During a scan, the scan client sends the source file contents to the Black Duck instance via SSL/TLS-secured endpoint(s) and with the proper authorization token. An upload endpoint receives the source file contents via HTTPS. Access to the endpoint is secured via the generated and verified Black Duck JSON Web Token (JWT). The source files are stored via their associated file signature – no files are stored with their file name. Files are encrypted upon upload via the master key.
The web application requests the file contents via the given file signature. The source file is transmitted via HTTPS over the network. The individual source file is unencrypted for viewing in the Black Duck web application via the master encryption key.
In addition to encryption, the uploaded files also are deleted according to the data retention policy as defined by the customer. See the Data retention policy section for more information.
Web services hosted on customer's Black Duck servers
The Black Duck application works in conjunction with services that are hosted in Black Duck data centers. These services are:
-
Registration service: Used to validate Black Duck software license and entitlements.
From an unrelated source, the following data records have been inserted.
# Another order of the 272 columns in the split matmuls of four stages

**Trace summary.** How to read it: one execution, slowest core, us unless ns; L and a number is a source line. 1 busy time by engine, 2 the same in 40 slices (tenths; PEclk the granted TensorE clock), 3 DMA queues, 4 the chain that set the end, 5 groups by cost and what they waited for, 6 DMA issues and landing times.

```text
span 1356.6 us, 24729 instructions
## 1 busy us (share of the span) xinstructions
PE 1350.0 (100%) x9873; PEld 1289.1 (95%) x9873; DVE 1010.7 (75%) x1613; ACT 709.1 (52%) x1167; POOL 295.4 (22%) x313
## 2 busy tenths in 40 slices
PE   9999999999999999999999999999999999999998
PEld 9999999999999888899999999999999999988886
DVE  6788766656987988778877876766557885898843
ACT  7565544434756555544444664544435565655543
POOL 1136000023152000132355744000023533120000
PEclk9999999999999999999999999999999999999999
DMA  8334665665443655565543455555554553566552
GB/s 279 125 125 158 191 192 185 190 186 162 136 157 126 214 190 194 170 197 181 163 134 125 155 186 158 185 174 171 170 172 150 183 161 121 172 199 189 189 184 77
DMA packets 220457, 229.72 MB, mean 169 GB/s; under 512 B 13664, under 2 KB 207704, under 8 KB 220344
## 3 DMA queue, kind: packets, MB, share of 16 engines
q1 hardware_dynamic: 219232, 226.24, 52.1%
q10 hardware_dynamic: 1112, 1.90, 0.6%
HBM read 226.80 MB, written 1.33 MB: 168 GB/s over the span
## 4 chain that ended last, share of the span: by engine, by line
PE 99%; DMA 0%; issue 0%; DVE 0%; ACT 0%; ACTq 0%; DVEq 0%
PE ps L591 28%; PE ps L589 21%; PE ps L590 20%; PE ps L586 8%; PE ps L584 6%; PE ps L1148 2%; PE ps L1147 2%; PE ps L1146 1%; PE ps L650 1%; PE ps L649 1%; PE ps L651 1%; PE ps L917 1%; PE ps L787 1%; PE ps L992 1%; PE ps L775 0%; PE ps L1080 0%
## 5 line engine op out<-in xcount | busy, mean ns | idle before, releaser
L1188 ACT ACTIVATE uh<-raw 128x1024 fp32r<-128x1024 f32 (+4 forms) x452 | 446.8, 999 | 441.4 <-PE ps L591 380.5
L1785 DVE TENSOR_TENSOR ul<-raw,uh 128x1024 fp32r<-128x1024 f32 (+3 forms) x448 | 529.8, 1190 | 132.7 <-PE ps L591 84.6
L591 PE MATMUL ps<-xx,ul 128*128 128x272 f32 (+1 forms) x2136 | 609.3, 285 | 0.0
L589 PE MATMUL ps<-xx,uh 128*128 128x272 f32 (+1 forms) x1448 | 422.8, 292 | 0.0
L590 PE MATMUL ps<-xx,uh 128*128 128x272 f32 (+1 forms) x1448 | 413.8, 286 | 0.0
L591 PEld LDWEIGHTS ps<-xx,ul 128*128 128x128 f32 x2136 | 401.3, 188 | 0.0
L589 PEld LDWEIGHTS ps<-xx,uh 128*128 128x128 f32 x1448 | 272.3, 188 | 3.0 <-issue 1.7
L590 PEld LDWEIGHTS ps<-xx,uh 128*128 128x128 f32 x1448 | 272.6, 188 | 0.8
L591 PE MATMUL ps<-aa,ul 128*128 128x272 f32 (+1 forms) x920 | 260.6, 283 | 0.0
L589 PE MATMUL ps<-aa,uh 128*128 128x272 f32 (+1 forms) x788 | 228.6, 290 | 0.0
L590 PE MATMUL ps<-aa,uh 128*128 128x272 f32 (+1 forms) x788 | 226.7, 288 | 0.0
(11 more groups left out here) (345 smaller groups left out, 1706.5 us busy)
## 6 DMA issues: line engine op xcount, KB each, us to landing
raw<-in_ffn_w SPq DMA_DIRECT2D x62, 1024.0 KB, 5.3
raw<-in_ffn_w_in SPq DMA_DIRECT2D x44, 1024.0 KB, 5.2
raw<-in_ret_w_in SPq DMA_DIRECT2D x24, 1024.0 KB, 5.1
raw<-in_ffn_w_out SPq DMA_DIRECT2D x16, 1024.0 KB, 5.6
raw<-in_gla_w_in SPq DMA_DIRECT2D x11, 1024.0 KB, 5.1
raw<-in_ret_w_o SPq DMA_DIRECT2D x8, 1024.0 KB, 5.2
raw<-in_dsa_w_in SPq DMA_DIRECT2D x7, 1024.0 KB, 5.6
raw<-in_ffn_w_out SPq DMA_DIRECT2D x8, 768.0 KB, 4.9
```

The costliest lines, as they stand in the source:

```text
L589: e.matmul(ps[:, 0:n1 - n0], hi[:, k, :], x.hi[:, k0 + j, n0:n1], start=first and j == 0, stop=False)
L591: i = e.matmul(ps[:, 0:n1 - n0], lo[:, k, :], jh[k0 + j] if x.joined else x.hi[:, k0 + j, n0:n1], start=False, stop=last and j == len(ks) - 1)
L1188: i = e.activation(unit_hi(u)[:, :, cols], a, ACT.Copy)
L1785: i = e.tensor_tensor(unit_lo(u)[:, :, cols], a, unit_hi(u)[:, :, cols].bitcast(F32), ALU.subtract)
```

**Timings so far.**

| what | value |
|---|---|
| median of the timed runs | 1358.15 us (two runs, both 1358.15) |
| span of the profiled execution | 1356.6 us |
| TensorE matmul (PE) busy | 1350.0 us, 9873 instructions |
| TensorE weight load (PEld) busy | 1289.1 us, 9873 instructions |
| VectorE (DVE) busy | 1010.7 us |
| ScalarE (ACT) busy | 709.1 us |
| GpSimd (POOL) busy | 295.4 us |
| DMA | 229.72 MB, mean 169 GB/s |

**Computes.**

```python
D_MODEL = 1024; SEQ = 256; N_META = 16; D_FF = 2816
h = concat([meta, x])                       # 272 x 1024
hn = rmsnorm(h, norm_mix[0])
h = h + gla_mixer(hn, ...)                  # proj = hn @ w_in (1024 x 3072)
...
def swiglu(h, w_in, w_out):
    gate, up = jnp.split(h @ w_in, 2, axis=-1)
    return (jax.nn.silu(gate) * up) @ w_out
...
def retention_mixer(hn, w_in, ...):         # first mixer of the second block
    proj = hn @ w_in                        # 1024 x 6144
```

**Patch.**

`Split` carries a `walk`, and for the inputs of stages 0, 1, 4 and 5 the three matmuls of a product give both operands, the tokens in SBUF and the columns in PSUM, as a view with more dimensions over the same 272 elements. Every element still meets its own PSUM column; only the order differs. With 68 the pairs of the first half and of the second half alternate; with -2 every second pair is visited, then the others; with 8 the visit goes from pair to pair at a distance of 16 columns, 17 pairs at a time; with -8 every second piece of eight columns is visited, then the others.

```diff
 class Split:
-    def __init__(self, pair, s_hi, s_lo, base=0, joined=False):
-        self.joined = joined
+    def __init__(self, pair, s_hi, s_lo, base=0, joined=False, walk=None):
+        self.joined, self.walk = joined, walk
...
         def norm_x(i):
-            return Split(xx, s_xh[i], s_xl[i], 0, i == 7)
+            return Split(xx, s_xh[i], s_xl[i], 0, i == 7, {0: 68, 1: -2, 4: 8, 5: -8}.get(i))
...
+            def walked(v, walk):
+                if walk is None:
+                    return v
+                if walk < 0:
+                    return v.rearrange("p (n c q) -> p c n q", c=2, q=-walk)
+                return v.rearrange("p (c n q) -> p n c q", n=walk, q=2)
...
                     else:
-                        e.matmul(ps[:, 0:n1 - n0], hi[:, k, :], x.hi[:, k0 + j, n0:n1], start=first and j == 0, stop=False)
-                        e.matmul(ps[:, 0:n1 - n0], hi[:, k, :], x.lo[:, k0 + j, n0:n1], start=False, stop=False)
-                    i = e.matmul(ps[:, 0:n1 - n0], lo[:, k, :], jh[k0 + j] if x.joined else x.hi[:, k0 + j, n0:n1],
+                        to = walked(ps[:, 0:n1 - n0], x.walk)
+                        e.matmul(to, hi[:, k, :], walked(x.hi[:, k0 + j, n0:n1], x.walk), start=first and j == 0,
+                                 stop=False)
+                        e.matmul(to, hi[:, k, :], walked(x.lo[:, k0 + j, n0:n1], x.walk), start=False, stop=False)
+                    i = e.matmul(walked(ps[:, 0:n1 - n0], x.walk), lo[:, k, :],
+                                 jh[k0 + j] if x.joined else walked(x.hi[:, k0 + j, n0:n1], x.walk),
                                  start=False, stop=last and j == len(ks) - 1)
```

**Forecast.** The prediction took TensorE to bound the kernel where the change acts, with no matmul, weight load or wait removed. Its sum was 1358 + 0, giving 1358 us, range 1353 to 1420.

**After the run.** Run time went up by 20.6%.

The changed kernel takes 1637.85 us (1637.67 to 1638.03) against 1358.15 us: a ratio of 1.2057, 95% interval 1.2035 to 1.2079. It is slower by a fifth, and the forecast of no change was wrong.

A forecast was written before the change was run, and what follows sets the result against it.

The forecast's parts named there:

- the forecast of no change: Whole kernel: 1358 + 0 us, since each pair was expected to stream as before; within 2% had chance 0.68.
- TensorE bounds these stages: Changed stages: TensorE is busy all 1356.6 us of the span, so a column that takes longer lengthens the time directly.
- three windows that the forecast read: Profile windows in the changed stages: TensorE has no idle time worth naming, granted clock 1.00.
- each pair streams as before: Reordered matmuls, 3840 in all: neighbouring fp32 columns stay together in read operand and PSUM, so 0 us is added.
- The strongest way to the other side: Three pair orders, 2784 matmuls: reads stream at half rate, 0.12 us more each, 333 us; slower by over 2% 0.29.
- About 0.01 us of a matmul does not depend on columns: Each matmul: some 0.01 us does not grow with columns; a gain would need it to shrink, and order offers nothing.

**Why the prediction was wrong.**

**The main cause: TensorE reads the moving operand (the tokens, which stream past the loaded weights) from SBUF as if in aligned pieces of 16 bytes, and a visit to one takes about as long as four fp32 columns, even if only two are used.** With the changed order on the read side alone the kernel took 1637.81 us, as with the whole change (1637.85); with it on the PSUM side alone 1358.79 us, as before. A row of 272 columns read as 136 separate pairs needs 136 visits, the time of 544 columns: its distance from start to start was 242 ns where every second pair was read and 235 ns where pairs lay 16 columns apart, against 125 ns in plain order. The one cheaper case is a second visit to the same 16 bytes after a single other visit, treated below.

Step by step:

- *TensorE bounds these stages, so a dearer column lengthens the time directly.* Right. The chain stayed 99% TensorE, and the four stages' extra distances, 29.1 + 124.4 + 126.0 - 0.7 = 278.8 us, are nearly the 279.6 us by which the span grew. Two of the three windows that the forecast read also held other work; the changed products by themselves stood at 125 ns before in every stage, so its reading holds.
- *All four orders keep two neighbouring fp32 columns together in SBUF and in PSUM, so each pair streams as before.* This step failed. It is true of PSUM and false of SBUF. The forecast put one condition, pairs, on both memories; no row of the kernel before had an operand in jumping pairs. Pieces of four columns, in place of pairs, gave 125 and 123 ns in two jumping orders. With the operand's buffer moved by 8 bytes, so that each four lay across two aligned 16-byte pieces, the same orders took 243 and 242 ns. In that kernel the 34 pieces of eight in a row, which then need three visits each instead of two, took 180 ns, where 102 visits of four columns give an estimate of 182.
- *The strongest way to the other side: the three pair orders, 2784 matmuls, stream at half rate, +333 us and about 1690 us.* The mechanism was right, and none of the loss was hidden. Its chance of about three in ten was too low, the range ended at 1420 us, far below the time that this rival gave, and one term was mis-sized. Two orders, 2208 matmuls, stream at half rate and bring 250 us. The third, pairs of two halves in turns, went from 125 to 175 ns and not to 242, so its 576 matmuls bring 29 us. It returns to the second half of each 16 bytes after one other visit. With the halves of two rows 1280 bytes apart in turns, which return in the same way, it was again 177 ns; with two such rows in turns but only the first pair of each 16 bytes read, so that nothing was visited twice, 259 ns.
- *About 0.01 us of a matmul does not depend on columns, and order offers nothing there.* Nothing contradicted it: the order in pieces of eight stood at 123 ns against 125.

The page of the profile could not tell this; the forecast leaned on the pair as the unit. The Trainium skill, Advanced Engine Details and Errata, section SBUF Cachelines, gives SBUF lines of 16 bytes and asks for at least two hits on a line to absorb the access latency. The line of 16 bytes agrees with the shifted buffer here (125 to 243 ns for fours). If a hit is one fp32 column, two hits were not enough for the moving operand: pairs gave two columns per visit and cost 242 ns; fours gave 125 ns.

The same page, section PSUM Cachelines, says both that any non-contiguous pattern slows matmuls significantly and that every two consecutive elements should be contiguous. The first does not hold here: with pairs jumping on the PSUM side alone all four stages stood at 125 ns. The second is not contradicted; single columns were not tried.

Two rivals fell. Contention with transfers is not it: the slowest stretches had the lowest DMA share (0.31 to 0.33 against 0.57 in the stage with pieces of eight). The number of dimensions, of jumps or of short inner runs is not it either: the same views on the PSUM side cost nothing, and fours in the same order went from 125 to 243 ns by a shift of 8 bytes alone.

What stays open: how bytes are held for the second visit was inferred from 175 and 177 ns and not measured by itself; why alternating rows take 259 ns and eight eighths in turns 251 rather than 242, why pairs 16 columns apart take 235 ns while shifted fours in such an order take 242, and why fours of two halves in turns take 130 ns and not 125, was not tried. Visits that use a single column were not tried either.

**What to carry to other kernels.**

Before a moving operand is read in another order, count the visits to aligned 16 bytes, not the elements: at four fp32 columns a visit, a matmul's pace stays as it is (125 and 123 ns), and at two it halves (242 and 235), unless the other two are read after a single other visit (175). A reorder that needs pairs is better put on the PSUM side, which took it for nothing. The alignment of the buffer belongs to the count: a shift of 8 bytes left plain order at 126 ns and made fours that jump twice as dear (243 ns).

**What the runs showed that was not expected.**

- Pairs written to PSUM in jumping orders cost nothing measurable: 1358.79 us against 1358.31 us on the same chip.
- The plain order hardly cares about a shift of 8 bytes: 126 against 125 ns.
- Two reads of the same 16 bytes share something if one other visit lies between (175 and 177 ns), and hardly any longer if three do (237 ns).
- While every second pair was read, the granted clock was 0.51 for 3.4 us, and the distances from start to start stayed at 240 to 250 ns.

This service is datacenter-managed by Black Duck in Massachusetts, USA.
-
Black Duck KnowledgeBase (KB): Contains meta-data (versions, signatures, licenses, vulnerability data, and so on) on all the open-source projects tracked by Black Duck. As a web service, the KB provides real-time updates, for example, new components or versions, vulnerabilities, and so on, which are immediately available to the Black Duck application.
The KB resides on Google Cloud Platform (GCP) Services with a variety of locations. Currently the KB is running of an instance of GCP in North America, Europe, and Asia.
It is possible to force the location of the KB onto one GCP geographical location. Failback mechanisms, in case one instance is down, can also be disabled.